What Started Me Thinking About This Post:

  • Pamela’s post on “Overthinking and Balance,” in which she asks, “can I love what I read and surrender to the reading experience, and still think and write critically about it?”
  • Sunita’s post on “Fetish Reading and Genre Reading,” which I think is considering–perhaps only implicitly–what happens to the genre when a lot of our conversations about it focus on reading primarily to satisfy particular emotional desires (including, but not only, sexual ones).
  • A tweet I saw saying that “literary fiction requires us to detach emotionally, unlike romance/popular fiction” (not an exact quote, and I’m not citing the source because it’s a tweet from a conference, so I don’t have the context for it. I don’t want to call out any particular person, because it’s a sentiment I see a lot around Romanceland).

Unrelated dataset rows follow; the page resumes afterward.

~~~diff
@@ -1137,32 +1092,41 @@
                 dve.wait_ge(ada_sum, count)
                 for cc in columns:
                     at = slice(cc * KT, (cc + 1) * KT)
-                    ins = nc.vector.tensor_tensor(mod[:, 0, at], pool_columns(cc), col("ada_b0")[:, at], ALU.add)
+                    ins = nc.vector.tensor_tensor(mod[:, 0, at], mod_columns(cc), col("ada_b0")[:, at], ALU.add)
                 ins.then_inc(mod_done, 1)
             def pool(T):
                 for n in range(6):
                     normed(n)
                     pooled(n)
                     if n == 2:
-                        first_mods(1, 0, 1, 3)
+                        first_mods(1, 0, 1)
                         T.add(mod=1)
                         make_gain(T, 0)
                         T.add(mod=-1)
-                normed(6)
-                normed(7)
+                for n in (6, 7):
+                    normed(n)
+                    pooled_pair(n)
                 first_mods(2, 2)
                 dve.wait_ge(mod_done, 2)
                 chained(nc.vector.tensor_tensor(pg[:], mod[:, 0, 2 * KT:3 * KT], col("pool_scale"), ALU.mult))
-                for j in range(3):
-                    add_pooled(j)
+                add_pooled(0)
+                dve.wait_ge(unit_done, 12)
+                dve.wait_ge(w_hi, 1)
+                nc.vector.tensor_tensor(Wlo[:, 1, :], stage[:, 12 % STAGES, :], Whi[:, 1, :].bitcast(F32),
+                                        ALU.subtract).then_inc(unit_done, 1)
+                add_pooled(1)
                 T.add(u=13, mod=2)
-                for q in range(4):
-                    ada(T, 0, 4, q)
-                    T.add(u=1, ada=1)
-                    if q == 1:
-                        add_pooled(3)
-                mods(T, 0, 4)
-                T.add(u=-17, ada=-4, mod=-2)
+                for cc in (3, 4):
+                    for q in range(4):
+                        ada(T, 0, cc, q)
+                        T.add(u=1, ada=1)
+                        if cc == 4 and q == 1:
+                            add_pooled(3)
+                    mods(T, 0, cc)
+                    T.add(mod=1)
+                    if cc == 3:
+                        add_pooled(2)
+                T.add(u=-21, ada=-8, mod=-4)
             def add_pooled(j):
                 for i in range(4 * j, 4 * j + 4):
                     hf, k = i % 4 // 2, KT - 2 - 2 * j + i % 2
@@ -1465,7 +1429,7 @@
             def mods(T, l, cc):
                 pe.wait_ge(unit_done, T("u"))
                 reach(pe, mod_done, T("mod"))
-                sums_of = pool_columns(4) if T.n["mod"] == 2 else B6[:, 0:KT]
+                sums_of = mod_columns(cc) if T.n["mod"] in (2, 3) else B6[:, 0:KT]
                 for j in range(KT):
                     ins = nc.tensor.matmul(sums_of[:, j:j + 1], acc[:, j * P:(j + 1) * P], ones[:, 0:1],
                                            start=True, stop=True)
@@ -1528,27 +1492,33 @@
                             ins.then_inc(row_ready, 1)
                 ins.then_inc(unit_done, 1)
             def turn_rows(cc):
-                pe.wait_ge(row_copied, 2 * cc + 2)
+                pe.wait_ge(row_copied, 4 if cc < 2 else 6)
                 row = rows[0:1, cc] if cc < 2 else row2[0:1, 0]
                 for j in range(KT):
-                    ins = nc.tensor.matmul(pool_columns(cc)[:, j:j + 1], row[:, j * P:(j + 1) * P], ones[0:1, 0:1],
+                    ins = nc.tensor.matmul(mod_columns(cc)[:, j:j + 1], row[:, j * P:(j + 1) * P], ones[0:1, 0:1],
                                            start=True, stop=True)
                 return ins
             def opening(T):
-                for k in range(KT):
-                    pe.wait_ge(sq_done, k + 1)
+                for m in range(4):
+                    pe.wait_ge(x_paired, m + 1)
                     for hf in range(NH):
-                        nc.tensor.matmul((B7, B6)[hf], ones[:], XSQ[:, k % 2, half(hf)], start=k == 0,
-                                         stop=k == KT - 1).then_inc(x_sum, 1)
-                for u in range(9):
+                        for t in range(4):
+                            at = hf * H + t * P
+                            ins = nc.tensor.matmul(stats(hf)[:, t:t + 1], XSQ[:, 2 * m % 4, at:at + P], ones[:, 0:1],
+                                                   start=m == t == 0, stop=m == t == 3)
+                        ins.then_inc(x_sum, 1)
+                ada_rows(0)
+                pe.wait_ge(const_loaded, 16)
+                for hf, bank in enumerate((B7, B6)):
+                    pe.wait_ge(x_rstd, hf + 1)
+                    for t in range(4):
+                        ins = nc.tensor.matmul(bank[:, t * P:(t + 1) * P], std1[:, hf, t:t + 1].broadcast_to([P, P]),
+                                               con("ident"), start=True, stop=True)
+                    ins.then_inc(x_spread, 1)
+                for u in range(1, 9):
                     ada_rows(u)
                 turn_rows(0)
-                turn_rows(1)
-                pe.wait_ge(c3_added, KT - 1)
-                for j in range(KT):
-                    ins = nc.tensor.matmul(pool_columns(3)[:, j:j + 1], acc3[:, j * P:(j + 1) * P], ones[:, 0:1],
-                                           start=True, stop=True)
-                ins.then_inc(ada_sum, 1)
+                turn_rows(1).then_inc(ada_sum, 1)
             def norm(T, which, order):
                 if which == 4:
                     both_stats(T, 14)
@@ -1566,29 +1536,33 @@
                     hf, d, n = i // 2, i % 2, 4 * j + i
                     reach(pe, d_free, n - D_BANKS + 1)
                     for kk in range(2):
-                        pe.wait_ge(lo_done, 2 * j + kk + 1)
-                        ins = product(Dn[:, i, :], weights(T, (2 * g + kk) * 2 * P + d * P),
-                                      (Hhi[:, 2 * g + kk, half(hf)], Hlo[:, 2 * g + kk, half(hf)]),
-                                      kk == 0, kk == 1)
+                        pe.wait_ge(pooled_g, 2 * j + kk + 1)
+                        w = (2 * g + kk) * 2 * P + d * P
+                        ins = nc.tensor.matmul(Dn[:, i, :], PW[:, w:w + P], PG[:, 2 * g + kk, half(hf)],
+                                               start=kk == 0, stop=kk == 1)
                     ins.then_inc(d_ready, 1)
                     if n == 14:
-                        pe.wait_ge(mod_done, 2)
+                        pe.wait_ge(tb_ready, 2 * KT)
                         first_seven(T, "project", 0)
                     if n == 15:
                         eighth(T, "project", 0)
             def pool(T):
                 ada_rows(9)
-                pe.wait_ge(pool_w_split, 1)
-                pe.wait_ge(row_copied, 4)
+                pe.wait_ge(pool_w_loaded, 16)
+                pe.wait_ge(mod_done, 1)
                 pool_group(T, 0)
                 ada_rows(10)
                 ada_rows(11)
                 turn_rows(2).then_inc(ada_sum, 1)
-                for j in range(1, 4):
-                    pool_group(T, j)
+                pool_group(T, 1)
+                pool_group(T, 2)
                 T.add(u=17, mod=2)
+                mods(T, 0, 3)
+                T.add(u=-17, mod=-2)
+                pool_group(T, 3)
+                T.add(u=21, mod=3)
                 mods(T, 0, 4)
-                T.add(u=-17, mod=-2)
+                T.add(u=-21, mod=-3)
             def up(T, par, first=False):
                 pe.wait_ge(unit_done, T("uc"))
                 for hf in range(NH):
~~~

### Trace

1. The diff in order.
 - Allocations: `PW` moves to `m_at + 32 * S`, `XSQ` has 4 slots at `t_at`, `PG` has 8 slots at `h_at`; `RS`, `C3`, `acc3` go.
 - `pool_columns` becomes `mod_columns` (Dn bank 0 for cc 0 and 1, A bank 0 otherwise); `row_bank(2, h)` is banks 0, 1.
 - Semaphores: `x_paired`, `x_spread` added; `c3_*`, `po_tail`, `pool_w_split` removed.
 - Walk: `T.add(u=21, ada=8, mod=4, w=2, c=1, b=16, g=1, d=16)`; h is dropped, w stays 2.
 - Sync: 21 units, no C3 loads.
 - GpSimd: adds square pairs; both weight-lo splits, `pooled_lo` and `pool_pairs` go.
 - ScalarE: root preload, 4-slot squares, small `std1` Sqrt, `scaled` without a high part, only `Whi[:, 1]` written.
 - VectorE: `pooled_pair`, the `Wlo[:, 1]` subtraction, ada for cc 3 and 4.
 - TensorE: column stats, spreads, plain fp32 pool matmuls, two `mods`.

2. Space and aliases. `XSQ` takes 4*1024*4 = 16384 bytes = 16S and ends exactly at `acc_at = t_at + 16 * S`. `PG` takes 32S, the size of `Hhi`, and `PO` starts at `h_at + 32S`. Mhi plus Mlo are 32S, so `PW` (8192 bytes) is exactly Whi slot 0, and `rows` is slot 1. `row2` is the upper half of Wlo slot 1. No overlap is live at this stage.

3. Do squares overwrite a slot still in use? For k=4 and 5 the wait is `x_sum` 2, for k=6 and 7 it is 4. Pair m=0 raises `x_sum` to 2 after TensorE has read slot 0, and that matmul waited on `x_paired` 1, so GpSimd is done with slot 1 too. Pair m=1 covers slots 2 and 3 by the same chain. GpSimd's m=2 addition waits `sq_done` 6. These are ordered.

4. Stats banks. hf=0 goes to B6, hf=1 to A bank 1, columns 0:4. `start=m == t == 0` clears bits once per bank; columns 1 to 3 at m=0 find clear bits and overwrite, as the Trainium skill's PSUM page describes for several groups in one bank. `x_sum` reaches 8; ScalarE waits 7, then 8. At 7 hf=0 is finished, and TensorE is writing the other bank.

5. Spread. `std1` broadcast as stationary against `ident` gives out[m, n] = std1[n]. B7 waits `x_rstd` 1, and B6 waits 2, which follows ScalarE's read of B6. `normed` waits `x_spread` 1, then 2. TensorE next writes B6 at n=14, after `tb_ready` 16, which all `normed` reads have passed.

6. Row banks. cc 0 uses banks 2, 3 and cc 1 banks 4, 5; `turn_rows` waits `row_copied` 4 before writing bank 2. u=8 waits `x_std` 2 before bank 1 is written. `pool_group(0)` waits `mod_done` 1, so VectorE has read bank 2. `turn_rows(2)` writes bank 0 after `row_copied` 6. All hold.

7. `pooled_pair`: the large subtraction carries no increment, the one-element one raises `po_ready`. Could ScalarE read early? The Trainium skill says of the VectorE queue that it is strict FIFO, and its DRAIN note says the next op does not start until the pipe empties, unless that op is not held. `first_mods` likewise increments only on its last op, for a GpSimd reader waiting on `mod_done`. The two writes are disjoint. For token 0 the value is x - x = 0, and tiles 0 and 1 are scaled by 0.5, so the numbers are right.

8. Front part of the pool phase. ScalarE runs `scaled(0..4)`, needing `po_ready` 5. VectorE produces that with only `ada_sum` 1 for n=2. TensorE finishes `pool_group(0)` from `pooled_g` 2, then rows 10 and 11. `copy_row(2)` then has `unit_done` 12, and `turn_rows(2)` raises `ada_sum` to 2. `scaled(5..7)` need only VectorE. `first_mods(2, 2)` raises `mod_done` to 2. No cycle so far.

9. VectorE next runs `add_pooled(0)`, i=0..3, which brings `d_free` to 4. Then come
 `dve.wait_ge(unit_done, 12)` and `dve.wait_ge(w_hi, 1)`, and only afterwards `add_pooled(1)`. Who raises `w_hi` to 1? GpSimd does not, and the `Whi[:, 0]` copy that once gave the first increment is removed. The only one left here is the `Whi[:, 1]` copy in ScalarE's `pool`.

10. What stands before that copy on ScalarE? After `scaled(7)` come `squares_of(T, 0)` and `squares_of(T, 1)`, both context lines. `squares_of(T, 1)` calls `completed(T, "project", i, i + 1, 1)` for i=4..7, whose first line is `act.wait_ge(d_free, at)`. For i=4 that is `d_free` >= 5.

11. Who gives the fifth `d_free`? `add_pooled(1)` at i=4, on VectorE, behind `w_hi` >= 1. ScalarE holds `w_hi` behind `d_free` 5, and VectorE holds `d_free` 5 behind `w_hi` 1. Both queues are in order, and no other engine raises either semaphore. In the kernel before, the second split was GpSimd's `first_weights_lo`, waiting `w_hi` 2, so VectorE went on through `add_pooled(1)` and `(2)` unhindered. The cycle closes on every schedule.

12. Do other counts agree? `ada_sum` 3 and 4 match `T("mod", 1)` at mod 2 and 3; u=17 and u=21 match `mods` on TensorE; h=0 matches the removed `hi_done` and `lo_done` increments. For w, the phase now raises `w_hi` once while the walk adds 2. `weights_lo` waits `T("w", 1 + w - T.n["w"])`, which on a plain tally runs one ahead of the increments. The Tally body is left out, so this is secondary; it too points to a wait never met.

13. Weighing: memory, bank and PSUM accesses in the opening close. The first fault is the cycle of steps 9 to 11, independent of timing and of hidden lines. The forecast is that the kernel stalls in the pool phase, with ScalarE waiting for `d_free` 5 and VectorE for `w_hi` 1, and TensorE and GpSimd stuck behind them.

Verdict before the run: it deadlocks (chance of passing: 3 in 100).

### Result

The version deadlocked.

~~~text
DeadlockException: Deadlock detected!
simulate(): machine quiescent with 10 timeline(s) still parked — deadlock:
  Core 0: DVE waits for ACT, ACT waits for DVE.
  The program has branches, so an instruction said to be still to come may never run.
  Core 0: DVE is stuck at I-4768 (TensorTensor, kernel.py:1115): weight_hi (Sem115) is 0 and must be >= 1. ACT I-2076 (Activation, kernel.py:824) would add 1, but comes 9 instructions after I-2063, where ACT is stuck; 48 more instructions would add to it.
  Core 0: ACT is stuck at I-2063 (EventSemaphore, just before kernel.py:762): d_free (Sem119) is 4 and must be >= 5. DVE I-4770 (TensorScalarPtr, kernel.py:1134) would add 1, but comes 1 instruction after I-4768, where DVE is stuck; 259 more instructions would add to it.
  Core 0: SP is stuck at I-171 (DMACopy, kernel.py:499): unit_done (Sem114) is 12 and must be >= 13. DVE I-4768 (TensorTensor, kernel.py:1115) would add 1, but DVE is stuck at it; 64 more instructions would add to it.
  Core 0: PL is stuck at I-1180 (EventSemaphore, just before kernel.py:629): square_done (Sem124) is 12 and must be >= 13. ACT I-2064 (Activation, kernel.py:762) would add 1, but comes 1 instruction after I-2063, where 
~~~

Thoughts, Questions, Responses:

  • To that last idea, I say “bullshit.” The book scene that moved me most lately was from Catherine O’Flynn’s Mr. Lynch’s Holiday, where Eamonn takes his elderly father’s hand and presses it to his cheek. And it worked because by that point I understood these two men, and the distance between them, how they loved each other but couldn’t easily express it. (I will say that in the classroom we are required, to some extent, to detach emotionally, and that’s where a lot of people have encountered and been turned off literary fiction).
  • I have just finished listening to George Eliot’s Middlemarch, a novel I love and that I (rightly) think of as highly intellectual. But it also ends with a series of emotionally-charged encounters between various pairs of characters, scenes to which Juliet Stevenson’s narration did full justice. Eliot’s novel is often think-y about feeling, but it’s also often emotional.
  • Why are we so quick to separate thinking and feeling, anyway? Here again, I think of Middlemarch. Eliot writes about how Dorothea learns “to conceive, with that distinctness which is no longer reflection but feeling–an idea wrought back to the directness of sense, like the solidity of objects–that [her husband] had an equivalent centre of self.” This is a pretty dense sentence that requires some unpacking (thinking/detachment) to understand. But it’s also one to which I have an emotional response: Yes! I’ve felt that! That moment when someone else’s subjectivity is not just an abstraction but a reality you know and feel in your gut (um, yeah, what Eliot said much better). Reading and thinking about that sentence, I remember and feel over again the moments when I’ve had that emotional experience. This connection between thinking and feeling is something Eliot comes back to several times in the novel.
  • What do we mean by “feeling” anyway? I’m not sure what a feeling is, I’ve been thinking about this so long. I need a dictionary. Do we only count as “feels” what we feel in our bodies as well as in our hearts or minds, or wherever feelings live? Only things that give us a clench in the stomach or the chest, that make us cry, or breathe faster, or arouse us sexually (my least favorite phrase, “underpants feels”)? Because when I’m working on a paper, or a blog post, or just thinking about a book and I suddenly have an insight, make a connection, solve a problem, find an interpretive claim–I don’t know what to call the result of that thinking except a feeling of joy. I am not emotionally engaged with the text in the same exact way as when a scene roils my chest, but I’m still emotionally engaged.
  • Following on from that: I realize that my own temperament and training lead me to value thinking over feeling. My participation in Romanceland has helped me work against those prejudices and assumptions. And I don’t want to denigrate reading for enjoyment, for pleasurable feelings, for arousal, or to satisfy a particular kind of sexual or emotional kink. I’ve done all those things. But I do think conversations among both writers and readers tend to focus on a fairly narrow range of feelings as the ones we read romance for–not only sexual ones, but certainly that’s part of it. And I wonder if that focus on certain elements begins to narrow the range of what books try to do, which is a shame. (I don’t know what I’d suggest should be done about this. I wouldn’t want to impose rules on other people’s conversations even if I could).
  • My biggest realization is that all of this is part of why I haven’t been enjoying romance much lately. I am actively resisting allowing a book to make me feel something, because I’m sick of “feels.” I sort of feel like every book is just out to push a few emotional buttons, not bothering to earn it with full characterization and a richly-drawn world. I said to a friend that sometimes I feel like I’m reading about a pair of sex dolls in a vacuum. I know that this is over-reaction on my part, exaggeration. But recognizing that it’s an over-reaction to something specific has helped.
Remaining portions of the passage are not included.